True on the Government ID document but most of the times the portal to activate would allow for any sort of numbers as long as it was in a proper format - whether or not it was valid.

These allow for self activation, have a lockout of 5 failed attempts or so and can be done via sim card codes (not SMS, but you interact with a program on the simcard and low level carrier services.)

forgotusername6 2 hours ago

I was surprised when a SIM I purchased on Amazon was not only able to connect in China but was also able to bypass the great firewall. I wonder how these travel sims get round the government regulations.

  • kelnos 18 minutes ago

    It's because the government regulations only apply to Chinese citizens. My first trip to China was back in the '00s, and I went for work. I was also surprised to find that my home SIM worked just fine there without any interference from the Great Firewall.

    Roaming works somewhat unintuitively from what you'd expect. You do indeed connect to the local mobile network, but all of your data traffic is tunneled back to your home wireless provider's PoP. I realized this once I checked what websites I was visiting saw as my public IP address, and it was an address from a network in Texas!

    So China's Great Firewall can't actually inspect or block your traffic while you're traveling, and using roaming on your home mobile network's SIM. It's all sent over the equivalent of a VPN to your home soil before going out to the public internet. This iswhy latency can be pretty bad while roaming.

  • numpad0 2 hours ago

    They just don't enforce the exact same restrictions on roaming users. I suppose there are risks of tourists spilling the beans, so to speak, they just don't view that as a severe unmitigated risk.

    • julcol 38 minutes ago

      When you ROAM, you traffic abroad is routed to your home country ( for security reasons among other things) and then off to the internet from there. You can check that your public IP, when roaming, is an IP from your cellco.....unsure if there are any changes with 5G though.

      You are not bypassing any firewall as your traffic is actually happening at home. If you access local sites, traffic is coming from home.

blitzar 3 days ago

Just track the hardware. A couple of days of normal usage and should be able to assign a 99% probability on you being the owner of that phone.

  • eptcyka 2 hours ago

    You should never turn on your burner in a place where you use your regular phone, duh.

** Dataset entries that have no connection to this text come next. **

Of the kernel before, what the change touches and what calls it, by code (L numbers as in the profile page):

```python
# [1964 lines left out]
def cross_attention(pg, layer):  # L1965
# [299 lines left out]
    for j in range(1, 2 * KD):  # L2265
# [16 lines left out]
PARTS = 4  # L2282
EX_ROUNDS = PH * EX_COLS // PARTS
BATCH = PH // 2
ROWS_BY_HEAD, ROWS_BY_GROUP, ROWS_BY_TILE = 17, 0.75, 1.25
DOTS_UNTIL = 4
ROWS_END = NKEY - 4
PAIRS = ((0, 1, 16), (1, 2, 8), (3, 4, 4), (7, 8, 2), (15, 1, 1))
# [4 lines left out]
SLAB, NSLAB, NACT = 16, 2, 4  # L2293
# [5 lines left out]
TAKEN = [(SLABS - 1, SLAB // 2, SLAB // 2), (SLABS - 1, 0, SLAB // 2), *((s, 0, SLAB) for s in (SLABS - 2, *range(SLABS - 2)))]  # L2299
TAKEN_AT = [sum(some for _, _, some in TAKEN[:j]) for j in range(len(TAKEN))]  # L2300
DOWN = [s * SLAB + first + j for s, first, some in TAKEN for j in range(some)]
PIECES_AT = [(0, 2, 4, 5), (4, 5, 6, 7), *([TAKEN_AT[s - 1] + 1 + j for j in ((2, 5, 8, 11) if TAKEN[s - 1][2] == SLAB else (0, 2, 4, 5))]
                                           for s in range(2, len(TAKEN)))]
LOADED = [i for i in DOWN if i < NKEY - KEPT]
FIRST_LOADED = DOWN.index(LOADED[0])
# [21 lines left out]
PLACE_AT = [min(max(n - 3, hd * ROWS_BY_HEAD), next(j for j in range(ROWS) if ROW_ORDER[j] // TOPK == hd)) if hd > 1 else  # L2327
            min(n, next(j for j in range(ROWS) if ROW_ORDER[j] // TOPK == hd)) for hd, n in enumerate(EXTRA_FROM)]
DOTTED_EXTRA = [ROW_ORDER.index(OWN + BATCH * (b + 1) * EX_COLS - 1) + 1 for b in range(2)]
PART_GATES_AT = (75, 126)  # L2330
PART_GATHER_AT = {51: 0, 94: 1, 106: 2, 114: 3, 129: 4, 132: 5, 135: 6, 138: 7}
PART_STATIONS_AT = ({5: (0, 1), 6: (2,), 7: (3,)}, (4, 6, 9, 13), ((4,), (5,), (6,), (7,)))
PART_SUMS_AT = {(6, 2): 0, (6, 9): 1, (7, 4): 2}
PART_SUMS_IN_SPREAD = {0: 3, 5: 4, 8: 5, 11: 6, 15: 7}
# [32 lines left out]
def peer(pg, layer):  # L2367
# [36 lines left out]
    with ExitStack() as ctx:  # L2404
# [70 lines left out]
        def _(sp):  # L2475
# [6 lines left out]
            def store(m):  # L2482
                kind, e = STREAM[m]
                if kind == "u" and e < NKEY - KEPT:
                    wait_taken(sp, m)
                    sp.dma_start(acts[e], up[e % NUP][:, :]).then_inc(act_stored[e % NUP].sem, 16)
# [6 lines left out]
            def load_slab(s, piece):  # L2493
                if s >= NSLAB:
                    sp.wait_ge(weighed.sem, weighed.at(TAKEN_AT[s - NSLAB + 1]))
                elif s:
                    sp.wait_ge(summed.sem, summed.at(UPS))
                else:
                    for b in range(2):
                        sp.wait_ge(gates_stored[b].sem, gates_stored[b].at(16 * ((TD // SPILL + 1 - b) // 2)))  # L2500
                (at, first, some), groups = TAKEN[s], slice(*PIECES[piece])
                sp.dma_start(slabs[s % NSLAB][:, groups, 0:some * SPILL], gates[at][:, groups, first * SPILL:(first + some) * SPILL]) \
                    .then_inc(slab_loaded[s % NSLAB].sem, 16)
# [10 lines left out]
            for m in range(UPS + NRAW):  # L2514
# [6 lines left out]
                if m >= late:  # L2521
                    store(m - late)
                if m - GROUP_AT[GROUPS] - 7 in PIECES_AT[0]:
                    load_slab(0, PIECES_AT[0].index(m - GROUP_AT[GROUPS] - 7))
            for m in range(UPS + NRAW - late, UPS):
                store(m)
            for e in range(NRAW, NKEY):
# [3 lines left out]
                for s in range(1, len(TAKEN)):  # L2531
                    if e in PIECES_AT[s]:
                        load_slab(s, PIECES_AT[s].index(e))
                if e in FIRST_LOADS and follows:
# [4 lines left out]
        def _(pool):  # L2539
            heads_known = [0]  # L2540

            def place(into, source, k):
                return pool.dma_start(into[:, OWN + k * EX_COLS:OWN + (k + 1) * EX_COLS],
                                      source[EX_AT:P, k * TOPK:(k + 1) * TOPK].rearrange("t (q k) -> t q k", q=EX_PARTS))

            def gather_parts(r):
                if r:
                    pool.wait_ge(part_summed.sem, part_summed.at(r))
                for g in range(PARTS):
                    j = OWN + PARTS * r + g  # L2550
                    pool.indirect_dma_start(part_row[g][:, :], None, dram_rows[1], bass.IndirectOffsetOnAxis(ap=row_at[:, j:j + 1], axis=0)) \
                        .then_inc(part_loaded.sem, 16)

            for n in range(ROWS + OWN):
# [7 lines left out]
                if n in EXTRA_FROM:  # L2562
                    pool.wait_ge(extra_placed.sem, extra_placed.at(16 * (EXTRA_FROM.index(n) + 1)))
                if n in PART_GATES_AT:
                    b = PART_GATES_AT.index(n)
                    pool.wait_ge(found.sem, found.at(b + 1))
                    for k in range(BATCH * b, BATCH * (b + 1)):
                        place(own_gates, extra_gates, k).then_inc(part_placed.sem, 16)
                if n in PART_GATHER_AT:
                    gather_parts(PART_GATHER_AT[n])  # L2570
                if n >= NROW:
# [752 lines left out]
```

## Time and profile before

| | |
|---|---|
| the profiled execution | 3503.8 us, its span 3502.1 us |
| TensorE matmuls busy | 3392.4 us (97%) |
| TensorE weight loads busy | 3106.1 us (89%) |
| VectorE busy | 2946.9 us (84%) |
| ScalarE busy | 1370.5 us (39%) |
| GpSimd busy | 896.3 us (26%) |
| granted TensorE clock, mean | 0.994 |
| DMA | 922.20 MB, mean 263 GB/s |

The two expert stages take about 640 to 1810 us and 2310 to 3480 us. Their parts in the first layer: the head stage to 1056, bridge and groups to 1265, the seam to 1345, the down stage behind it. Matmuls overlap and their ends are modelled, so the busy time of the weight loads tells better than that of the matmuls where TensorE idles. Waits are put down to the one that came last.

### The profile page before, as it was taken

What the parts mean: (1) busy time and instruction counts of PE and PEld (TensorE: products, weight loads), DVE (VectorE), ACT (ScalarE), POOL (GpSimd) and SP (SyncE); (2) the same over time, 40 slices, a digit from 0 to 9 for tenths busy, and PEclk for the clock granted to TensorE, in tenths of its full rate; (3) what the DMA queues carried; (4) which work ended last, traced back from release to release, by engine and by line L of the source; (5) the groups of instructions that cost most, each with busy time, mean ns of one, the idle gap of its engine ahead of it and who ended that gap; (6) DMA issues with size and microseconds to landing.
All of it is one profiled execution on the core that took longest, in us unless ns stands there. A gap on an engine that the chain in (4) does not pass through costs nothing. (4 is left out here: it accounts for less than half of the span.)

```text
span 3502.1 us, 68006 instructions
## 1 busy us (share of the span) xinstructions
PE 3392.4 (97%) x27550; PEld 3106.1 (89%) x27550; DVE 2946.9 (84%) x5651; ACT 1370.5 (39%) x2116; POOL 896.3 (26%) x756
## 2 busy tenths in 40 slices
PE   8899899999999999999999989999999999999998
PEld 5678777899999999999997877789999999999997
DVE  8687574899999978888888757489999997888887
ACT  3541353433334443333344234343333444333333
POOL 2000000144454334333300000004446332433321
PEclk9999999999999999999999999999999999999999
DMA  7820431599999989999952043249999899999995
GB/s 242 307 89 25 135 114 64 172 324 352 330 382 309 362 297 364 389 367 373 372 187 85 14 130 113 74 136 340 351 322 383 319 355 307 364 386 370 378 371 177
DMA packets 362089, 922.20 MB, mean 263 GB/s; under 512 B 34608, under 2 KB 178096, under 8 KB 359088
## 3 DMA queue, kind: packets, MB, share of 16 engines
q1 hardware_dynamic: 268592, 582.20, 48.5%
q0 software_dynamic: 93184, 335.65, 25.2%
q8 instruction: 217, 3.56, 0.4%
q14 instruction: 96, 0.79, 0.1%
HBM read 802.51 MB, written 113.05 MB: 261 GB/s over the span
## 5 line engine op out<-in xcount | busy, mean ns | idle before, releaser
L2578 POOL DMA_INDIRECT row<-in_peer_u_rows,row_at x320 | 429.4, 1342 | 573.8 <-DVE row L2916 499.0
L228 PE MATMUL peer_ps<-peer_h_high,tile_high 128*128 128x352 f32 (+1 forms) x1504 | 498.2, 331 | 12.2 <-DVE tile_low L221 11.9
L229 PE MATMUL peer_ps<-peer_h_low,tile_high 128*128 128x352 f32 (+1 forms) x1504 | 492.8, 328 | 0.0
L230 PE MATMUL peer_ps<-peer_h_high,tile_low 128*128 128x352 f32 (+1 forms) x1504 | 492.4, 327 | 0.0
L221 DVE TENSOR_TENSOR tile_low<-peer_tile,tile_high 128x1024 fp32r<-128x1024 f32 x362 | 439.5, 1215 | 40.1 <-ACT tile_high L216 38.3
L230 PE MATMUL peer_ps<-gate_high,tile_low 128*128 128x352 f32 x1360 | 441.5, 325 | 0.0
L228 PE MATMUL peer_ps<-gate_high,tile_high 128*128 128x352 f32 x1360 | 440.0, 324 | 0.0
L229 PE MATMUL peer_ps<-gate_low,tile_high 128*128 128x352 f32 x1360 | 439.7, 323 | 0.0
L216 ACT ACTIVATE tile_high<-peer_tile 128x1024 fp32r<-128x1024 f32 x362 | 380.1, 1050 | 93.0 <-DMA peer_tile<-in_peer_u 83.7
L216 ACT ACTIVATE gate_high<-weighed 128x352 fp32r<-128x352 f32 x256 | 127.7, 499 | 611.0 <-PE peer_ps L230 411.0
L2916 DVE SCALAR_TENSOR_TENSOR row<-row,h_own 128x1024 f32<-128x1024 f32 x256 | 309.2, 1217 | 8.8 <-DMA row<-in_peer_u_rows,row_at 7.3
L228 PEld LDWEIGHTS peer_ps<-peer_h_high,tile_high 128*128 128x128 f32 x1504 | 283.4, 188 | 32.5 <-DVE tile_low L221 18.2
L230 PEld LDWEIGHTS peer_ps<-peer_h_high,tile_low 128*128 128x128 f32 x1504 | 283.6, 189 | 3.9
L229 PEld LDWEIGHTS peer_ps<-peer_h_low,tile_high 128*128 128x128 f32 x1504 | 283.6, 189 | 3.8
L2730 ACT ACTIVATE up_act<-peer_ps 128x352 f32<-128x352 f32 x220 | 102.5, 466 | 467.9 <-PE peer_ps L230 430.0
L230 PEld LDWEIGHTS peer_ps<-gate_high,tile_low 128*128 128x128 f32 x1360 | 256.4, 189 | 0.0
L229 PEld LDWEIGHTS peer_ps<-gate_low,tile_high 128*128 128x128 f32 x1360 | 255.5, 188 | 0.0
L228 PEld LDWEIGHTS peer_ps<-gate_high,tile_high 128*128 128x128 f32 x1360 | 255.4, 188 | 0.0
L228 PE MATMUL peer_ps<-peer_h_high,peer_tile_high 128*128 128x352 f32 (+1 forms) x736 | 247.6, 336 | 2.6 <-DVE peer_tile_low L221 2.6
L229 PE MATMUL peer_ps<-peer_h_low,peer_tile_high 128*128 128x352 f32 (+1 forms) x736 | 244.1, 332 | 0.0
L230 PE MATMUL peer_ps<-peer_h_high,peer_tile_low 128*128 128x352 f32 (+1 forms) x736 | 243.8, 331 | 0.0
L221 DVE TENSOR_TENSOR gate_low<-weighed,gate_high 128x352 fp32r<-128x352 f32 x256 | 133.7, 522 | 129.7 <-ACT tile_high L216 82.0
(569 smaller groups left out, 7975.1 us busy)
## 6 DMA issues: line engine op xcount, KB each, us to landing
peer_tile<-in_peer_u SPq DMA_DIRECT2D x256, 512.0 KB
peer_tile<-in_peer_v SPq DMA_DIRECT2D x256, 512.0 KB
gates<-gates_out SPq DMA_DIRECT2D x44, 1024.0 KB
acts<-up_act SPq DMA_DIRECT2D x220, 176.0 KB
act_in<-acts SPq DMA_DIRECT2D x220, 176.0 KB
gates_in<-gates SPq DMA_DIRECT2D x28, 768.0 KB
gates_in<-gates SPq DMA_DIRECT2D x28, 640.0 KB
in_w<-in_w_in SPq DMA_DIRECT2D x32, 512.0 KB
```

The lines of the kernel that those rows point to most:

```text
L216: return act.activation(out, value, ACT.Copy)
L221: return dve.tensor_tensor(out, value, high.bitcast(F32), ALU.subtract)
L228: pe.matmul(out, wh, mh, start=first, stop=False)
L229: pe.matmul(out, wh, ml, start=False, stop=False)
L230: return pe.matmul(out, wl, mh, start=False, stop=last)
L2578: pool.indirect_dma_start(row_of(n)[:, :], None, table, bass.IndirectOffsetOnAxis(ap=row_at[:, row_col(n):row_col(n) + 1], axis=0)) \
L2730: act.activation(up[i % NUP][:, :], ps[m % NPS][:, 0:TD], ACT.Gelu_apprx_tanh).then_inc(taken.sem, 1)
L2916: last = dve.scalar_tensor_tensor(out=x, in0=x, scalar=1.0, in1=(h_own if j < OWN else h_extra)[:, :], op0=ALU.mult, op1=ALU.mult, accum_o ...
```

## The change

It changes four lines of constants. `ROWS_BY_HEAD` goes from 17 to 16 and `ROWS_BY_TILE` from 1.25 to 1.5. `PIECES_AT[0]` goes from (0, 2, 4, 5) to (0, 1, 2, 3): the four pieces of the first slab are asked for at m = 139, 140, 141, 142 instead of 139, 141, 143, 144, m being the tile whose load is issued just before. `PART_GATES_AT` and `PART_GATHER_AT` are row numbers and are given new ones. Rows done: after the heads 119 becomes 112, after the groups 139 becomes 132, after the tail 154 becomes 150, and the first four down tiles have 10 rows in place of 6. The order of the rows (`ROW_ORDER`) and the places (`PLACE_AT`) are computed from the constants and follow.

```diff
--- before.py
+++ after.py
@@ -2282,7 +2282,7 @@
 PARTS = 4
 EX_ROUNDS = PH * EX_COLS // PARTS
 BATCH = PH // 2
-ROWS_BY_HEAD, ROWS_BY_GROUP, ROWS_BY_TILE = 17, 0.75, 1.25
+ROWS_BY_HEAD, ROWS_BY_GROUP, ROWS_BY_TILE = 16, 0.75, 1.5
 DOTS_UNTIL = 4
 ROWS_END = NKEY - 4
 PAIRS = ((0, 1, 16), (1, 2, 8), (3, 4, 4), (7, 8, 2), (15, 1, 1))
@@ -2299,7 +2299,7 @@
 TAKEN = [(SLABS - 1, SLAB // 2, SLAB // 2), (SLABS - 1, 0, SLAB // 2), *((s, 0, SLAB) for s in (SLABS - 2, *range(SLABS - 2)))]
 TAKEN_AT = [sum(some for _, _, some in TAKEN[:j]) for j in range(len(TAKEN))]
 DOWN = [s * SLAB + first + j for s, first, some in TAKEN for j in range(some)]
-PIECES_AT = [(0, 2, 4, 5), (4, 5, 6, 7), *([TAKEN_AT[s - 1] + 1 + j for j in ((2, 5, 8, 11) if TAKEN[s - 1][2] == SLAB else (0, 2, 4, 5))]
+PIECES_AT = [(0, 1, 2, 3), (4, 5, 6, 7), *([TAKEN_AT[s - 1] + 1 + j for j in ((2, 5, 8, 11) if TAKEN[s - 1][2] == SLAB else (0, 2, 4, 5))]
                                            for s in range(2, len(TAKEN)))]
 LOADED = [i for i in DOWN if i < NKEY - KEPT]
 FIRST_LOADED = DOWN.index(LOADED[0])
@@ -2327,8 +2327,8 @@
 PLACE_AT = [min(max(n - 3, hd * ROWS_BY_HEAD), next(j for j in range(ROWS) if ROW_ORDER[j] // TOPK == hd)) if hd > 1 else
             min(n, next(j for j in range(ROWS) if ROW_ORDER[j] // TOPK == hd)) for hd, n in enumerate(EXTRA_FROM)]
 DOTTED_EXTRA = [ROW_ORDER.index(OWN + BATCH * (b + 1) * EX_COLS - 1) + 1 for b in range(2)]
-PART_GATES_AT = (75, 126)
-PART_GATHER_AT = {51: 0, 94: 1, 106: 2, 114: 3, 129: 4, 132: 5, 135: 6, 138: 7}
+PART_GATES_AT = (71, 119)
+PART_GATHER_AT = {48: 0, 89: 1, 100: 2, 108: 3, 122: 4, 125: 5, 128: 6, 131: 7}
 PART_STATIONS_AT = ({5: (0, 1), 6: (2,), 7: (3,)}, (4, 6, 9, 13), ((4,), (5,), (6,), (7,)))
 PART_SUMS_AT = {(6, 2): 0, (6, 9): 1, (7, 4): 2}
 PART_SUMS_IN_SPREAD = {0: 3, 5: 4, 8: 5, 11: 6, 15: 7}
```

    • SoftTalker 14 minutes ago

      Even using it in the same city, would only require time and maybe a bit more correlation to identify an individual.

Phelinofist an hour ago

How does GrapheneOS help in that?

  • kelnos 17 minutes ago

    It doesn't specifically help with obtaining a SIM without presenting ID, but it does help make it easier to avoid later leaking your true identity to Google/Apple/etc. once you start using the phone.

4gotunameagain 3 days ago

> which means burners do not really exist in those places.

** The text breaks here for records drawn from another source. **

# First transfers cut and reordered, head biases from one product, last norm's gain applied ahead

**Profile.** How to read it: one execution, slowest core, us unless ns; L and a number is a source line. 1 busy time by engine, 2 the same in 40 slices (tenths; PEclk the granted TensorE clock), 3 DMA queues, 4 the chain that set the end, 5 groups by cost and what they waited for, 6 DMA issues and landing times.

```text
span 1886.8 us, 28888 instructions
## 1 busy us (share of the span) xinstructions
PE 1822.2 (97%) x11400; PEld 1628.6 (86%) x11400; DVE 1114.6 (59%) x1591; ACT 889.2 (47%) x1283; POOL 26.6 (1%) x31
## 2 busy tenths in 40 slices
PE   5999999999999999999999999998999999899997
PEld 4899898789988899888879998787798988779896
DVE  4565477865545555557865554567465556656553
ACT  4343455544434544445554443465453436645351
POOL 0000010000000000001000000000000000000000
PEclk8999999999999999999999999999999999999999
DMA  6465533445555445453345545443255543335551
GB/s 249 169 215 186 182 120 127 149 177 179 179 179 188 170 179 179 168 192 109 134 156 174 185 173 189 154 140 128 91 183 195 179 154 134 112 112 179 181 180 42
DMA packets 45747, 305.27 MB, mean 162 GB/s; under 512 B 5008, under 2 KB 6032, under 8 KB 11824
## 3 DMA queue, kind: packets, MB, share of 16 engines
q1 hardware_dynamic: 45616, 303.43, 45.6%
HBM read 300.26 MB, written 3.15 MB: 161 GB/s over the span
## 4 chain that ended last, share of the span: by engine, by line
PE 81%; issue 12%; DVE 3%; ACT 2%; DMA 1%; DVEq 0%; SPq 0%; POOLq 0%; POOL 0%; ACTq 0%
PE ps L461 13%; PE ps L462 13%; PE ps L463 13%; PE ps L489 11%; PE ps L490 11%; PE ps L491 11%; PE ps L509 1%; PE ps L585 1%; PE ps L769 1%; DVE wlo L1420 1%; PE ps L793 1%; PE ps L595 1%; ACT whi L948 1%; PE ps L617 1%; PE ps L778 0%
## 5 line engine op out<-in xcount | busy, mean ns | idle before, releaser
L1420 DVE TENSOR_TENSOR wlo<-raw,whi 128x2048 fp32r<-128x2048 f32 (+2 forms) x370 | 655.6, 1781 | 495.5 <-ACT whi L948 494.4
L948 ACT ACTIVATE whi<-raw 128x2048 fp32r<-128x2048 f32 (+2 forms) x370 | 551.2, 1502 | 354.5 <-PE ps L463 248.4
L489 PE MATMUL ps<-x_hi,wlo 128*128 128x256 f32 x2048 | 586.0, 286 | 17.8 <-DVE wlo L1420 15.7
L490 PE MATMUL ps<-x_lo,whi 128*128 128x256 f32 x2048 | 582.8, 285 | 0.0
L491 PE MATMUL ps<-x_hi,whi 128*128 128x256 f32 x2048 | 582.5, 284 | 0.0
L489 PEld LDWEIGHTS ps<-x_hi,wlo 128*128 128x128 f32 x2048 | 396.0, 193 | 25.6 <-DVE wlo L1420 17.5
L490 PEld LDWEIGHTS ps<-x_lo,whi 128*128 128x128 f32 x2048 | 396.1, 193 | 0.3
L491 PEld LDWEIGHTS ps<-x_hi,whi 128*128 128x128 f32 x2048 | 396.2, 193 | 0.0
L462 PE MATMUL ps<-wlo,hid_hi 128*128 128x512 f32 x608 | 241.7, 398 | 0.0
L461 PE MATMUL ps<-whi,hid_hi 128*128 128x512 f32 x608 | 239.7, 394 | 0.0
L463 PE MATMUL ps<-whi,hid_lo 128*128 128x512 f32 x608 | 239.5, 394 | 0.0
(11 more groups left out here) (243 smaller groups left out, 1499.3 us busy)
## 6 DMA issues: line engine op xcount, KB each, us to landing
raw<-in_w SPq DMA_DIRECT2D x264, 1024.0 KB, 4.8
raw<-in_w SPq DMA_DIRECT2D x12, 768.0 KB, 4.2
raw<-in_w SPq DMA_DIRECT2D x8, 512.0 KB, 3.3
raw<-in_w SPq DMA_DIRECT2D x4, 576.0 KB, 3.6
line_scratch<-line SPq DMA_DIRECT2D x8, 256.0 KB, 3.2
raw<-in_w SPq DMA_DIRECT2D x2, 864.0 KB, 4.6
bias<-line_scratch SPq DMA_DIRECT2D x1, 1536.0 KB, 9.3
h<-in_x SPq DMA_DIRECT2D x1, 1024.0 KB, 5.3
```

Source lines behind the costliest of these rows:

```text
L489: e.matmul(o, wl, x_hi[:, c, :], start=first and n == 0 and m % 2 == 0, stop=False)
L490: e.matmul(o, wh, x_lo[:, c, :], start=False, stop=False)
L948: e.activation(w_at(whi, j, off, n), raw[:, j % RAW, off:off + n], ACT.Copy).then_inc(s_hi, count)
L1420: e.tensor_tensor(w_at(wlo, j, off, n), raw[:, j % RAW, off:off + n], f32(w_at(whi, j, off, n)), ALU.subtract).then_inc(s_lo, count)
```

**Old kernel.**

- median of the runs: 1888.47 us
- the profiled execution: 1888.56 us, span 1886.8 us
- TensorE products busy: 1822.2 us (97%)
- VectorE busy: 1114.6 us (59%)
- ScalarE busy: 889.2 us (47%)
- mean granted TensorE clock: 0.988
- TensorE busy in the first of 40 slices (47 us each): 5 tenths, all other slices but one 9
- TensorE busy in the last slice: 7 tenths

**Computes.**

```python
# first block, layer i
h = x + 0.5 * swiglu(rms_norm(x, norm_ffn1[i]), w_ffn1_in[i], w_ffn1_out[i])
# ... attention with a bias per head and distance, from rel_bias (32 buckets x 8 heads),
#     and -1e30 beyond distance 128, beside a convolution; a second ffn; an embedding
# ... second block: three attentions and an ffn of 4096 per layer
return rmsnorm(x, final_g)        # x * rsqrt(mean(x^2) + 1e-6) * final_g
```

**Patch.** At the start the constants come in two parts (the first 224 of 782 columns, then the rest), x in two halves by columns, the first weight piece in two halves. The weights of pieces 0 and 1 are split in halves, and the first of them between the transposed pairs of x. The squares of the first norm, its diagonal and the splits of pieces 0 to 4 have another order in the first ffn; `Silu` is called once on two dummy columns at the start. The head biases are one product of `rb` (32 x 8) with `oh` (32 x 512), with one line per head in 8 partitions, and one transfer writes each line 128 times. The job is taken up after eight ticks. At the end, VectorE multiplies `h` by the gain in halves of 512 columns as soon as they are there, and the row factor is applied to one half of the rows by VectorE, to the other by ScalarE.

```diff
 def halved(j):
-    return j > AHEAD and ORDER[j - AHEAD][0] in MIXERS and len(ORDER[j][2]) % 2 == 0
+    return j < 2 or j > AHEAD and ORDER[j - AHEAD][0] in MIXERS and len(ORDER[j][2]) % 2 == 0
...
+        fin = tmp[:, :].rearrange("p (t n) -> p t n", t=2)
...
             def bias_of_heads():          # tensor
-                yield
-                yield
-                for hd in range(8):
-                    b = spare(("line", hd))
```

This is very wrong. In Germany you can go to any shady kiosk in a big city and buy a pre activated SIM card invariably registered to some Arabic or Pakistani name.

You can buy it in cash. Completely untraceable if you take care of CCTV.

  • breppp an hour ago

    Going to buy a prepaid SIM registered under an arabic name in europe is probably the safest way of getting traced by a government

  • cedws 2 days ago

    IMEI + cell tower triangulation easily makes it traceable. If the authorities want to find you, they can.

    • lazide a day ago

      Once they know to look for you, sure, which is why you use a disposable phone and actually dispose of it before anyone has a reason to look for that specific one. That’s literally the whole point.

      They might go an ask Achmed some hard questions later, but he’s long since left the country and never met you anyway.

hopelite 2 hours ago

Seems like an excellent business model for the homeless.